For the first part of your question you need the same line of attack. But this time we won't be using Combos and Permutations because there is an infinite amount of 1-9s and an infinite amount of A-Zs we can pick. Unlike the potatoe chips, each time we choose a number, say 9, there aren't any less 9s to pick from.. we we don't lower the combinations by 1. (Which is what Combos, and Perms do).

So to get an idea the total number of password possible is:
9*9*9*26*26*26*26 = 333,135,504 quite a bit!
However, thats only 1 specific order. Assume a number is N, and letter is L
the above total is the different ways if our password is:
NNNLLLL (an example pword might be 123ABCD)

However it sounds like this password is possible:
AB12CD3

So how many ways can we rearrange NNNLLLL? For any string of letters its always:

$\displaystyle \frac{(total letters)!}{(letter1)!(letter2)!...(letterZ)!}$

So our case is:

$\displaystyle \frac{7!}{3!4!} = 35$

So I think the easiest way to do this is find out how many ways the answer comes out of NNNLLLL then multipy that by 35.

A) How many pwords have 4As.

All 4 letters must be A so:
9*9*9*1*1*1*1 = 729. this covers NNNLLLL but we need to shuffle them up so.

729*35 = 25,515.

B) How many pwords have at least 2As?
One of the dangers in this kind of problem is double counting. I'm going to show you a way that is wrong, so you get a feel for when your double counting.

This time we are going to make a 3rd type.
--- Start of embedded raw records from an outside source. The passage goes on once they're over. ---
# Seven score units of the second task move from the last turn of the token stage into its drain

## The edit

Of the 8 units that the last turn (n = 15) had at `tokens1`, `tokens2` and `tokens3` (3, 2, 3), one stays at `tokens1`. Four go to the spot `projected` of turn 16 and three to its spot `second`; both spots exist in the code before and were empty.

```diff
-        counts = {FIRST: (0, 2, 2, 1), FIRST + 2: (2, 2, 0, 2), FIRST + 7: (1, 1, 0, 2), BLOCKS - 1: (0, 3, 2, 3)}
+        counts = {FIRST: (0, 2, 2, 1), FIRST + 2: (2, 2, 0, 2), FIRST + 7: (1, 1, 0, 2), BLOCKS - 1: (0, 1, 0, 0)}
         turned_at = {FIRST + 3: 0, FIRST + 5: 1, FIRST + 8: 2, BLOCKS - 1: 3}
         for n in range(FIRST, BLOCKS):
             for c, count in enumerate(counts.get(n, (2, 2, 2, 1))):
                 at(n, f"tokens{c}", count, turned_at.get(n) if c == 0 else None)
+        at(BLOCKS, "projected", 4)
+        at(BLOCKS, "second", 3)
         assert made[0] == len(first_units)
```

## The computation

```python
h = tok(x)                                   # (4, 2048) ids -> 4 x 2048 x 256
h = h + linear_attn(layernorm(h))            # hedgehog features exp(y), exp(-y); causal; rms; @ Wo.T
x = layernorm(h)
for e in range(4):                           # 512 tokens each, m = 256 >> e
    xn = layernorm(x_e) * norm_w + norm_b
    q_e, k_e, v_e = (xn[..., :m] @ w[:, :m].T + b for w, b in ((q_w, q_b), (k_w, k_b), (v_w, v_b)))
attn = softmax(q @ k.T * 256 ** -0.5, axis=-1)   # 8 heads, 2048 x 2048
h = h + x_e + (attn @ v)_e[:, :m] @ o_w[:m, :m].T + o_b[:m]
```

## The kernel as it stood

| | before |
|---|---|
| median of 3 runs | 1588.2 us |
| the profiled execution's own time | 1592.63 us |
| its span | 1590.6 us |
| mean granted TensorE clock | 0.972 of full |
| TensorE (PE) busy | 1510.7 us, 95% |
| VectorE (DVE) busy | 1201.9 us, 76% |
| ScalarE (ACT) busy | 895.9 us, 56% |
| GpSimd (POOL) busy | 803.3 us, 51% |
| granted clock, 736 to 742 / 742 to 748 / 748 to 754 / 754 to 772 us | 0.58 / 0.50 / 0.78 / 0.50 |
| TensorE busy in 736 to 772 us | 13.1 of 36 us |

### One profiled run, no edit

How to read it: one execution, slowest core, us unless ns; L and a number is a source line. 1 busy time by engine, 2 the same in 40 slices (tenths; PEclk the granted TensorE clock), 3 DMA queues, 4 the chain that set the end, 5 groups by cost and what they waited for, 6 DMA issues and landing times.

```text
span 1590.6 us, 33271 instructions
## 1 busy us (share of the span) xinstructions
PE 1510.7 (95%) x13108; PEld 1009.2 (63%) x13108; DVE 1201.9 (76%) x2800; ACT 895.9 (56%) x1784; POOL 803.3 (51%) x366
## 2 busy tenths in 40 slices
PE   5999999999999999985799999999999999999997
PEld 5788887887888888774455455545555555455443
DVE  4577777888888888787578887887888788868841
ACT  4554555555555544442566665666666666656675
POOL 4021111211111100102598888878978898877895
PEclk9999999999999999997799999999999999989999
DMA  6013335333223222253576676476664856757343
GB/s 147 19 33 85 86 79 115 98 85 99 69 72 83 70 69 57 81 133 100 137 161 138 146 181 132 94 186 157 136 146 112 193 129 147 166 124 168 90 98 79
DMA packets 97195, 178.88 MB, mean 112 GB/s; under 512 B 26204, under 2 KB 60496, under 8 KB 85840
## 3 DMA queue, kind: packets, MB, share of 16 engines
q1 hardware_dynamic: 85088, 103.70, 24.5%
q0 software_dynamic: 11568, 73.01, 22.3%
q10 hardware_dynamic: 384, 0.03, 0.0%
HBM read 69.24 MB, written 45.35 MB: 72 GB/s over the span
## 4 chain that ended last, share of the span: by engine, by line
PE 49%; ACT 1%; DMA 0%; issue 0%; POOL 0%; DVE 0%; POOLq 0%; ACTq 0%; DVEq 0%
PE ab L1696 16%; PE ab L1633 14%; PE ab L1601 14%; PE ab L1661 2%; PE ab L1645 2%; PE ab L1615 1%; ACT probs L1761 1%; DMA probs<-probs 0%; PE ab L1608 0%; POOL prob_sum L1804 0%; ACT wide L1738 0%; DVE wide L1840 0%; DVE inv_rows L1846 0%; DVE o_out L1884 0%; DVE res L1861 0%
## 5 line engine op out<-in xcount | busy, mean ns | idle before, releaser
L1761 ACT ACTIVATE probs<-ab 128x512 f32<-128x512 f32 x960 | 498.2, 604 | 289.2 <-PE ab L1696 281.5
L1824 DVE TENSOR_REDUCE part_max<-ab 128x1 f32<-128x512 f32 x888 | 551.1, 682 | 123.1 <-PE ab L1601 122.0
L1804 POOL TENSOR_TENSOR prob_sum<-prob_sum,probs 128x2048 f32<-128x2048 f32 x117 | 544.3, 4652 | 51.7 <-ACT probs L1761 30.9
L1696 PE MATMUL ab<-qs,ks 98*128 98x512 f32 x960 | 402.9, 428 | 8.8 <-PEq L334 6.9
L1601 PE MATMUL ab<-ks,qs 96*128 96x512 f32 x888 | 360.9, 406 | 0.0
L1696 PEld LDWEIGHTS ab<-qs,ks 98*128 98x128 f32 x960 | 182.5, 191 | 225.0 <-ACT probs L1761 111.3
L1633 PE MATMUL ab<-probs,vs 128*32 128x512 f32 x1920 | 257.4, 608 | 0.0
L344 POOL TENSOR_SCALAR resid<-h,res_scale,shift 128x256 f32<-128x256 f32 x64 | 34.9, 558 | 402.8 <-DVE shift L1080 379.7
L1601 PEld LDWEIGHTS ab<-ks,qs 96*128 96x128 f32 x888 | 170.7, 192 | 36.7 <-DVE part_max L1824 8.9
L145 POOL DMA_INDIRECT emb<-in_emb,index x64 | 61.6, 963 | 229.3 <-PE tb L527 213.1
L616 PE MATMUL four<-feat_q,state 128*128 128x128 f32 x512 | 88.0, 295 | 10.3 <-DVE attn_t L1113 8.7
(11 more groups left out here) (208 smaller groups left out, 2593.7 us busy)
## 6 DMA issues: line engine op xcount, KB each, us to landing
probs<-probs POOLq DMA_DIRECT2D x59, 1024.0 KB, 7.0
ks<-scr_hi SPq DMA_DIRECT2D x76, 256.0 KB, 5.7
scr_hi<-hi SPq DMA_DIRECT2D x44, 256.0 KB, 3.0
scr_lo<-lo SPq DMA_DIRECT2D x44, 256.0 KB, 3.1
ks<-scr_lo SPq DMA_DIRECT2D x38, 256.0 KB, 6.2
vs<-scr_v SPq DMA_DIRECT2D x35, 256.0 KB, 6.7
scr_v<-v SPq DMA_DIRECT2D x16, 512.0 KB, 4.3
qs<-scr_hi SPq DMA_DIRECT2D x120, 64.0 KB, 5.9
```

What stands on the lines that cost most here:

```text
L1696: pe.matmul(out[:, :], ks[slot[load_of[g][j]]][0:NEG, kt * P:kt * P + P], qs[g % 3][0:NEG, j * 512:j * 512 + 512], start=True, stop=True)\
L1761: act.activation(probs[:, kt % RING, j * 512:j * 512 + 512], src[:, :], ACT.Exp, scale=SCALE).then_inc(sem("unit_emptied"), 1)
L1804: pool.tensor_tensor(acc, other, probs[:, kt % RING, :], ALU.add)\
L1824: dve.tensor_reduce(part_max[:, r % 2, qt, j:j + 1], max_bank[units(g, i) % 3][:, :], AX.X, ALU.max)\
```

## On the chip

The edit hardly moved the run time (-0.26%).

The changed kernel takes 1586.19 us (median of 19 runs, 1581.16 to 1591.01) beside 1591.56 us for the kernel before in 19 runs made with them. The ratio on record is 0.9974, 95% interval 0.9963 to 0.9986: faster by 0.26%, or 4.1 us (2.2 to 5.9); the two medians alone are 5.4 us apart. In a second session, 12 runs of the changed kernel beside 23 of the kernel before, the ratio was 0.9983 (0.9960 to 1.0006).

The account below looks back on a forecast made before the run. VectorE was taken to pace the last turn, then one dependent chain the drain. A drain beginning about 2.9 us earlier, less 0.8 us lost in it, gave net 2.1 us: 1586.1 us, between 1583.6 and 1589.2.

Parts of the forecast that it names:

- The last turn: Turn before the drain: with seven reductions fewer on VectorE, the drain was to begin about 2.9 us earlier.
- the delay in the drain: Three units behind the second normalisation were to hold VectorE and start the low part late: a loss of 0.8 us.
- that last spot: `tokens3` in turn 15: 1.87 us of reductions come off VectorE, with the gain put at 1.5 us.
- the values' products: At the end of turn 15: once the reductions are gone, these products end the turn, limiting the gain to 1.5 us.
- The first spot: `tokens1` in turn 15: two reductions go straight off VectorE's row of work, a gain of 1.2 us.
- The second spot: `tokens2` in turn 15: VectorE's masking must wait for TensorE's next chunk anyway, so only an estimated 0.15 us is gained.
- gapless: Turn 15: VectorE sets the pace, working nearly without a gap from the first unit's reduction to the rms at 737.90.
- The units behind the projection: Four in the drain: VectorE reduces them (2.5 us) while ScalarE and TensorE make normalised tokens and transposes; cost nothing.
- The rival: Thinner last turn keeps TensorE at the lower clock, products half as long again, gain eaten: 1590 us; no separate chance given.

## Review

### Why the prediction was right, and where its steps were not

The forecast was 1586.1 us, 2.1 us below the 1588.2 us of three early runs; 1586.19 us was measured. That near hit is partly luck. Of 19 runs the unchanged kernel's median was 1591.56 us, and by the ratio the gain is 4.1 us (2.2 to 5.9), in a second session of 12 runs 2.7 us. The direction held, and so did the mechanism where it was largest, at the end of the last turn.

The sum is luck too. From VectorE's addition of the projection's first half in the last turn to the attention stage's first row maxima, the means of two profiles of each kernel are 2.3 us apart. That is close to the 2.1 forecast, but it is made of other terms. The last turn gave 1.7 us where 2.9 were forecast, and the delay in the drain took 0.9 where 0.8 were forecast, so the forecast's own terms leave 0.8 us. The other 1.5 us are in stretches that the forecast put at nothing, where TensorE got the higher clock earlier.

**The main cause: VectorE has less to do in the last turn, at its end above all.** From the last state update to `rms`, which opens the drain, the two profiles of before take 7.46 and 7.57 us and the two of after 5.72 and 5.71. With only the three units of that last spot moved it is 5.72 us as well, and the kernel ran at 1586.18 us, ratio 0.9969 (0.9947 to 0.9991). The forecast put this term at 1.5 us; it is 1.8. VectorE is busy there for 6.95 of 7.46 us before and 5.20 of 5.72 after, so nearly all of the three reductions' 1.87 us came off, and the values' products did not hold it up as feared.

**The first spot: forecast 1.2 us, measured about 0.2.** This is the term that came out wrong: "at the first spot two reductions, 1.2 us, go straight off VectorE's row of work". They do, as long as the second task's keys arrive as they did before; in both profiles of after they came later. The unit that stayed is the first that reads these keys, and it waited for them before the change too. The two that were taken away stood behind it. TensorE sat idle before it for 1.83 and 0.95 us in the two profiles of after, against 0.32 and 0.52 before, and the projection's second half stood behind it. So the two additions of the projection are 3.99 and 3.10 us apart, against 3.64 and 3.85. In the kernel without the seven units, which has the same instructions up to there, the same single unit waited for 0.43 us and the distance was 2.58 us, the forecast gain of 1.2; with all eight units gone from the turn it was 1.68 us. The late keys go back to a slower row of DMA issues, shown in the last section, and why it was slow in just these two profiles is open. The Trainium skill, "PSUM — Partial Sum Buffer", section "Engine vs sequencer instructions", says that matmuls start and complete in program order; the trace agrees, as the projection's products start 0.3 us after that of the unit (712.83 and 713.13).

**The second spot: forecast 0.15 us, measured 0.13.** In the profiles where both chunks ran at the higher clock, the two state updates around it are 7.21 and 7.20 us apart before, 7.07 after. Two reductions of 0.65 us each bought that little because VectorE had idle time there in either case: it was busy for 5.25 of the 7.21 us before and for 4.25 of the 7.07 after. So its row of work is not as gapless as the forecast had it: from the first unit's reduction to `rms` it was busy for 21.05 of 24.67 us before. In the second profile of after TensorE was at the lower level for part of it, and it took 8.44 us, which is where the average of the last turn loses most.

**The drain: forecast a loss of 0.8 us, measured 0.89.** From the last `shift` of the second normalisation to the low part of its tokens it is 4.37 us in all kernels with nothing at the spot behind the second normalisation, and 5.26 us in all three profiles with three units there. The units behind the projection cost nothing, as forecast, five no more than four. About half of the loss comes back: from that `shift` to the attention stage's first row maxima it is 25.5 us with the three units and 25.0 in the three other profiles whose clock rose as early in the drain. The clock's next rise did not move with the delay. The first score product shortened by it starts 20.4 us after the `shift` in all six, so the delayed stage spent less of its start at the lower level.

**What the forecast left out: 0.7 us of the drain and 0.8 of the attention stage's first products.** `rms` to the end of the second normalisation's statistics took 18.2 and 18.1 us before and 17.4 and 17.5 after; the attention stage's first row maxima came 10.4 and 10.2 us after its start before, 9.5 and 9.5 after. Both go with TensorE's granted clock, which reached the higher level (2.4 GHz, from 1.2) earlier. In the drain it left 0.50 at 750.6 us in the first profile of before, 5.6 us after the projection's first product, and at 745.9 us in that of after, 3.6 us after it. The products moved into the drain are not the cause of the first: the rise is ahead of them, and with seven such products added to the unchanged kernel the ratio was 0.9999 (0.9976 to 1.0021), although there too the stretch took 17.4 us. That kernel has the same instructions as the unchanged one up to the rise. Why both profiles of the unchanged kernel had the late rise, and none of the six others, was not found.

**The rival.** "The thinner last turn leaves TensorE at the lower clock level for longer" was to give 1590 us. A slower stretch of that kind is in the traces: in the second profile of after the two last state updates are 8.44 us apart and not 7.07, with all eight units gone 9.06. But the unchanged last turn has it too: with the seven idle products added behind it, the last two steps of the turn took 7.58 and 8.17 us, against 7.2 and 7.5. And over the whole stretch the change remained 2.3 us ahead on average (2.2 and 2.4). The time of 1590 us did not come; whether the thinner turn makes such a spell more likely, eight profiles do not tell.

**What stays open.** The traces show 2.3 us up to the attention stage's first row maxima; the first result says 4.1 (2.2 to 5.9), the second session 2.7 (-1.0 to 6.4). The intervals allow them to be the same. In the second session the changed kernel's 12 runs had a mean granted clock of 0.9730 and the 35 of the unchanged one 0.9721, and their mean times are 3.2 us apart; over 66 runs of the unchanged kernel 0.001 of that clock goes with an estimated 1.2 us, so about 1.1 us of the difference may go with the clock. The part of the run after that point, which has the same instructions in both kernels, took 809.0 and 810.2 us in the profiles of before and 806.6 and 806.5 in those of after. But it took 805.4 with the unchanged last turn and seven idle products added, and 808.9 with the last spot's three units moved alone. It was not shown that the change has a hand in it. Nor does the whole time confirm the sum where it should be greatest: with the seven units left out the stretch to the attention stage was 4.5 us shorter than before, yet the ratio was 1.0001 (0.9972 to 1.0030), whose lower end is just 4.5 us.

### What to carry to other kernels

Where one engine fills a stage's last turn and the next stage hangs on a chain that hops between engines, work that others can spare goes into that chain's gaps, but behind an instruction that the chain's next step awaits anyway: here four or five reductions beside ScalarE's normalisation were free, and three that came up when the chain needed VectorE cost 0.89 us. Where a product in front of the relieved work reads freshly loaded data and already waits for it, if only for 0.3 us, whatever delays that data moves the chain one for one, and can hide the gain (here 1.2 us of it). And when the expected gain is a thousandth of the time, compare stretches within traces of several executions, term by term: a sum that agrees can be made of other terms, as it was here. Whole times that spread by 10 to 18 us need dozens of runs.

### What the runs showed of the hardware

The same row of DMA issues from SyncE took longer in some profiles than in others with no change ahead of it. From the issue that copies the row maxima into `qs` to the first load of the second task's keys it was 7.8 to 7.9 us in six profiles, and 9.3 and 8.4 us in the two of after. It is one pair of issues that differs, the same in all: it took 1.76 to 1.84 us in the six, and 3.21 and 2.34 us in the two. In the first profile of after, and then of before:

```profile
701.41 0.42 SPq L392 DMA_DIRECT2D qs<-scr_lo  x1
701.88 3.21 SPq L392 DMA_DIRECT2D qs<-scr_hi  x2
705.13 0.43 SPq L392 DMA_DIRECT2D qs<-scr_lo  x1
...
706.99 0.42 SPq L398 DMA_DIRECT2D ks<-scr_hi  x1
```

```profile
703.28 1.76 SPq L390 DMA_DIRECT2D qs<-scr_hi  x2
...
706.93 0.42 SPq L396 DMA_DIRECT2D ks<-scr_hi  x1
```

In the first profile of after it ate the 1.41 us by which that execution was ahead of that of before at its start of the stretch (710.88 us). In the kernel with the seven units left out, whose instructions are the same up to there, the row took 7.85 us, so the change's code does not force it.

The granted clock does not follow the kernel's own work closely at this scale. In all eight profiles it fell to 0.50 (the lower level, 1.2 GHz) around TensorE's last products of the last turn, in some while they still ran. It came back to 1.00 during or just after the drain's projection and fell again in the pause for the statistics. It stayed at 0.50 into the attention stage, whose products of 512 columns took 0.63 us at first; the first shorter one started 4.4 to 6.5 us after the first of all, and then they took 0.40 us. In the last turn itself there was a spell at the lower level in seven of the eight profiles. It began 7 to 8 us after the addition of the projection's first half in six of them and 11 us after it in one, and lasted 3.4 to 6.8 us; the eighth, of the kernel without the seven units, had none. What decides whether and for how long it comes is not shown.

N= number, L= any letter and A= letter A. So our password is:
NNNAALL = 9*9*9*1*1*26*26 = 492,804.

And the total ways we can rearrange that is:
$\displaystyle \frac{7!}{3!2!2!} = 210$

So: 492,804 * 210 = 103,488,840

This way seems correct but lets say the first password was 123AABA (one of the any letters was an A.) I'm going to subscript them so you can see more clearly, but in reality all the As look the same.
$\displaystyle 123A_1A_2BA_3 = 123AABA$ our original password.
$\displaystyle A_1123A_2BA_3 = A123ABA$ one combination
$\displaystyle A_3123A_1BA_1 = A123ABA$ another combination.. and we've double counted.

So in reality what we need is this:
NNNAALL + NNNAAAL + NNNAAAA == where L is anything From B->Z
The first one is:
9*9*9*1*1*25*25 * 210 (combinations we found already above) = 95,681,250

Second one is:
9*9*9*1*1*1*25 * $\displaystyle \frac{7!}{3!3!1!}$ = 2,551,500

Third one is:
9*9*9*1*1*1*1 * $\displaystyle \frac{7!}{3!4!}$ = 25,515

Grand Total is: 98,258,265 (A lot less than the 103million+ up above).

C) 3 letters next to each other.

Oh we need our original combinations of NNNLLLL
9*9*9*9*26*26*26*26 = 333,135,504

Since there are exactly 3 numbers and they have to be next to each other its easy to see the only ways that can happen:
NNNLLLL
LNNNLLL
LLNNNLL
LLLNNNL
LLLLNNN
so take the 333,135,504*5 = 1,665,677,520.

Now you should be able to handle the last 2 using the same methods.

5. ## Re: Probability of making a password and picking chips

I figured the final two out. Thanks, takatok!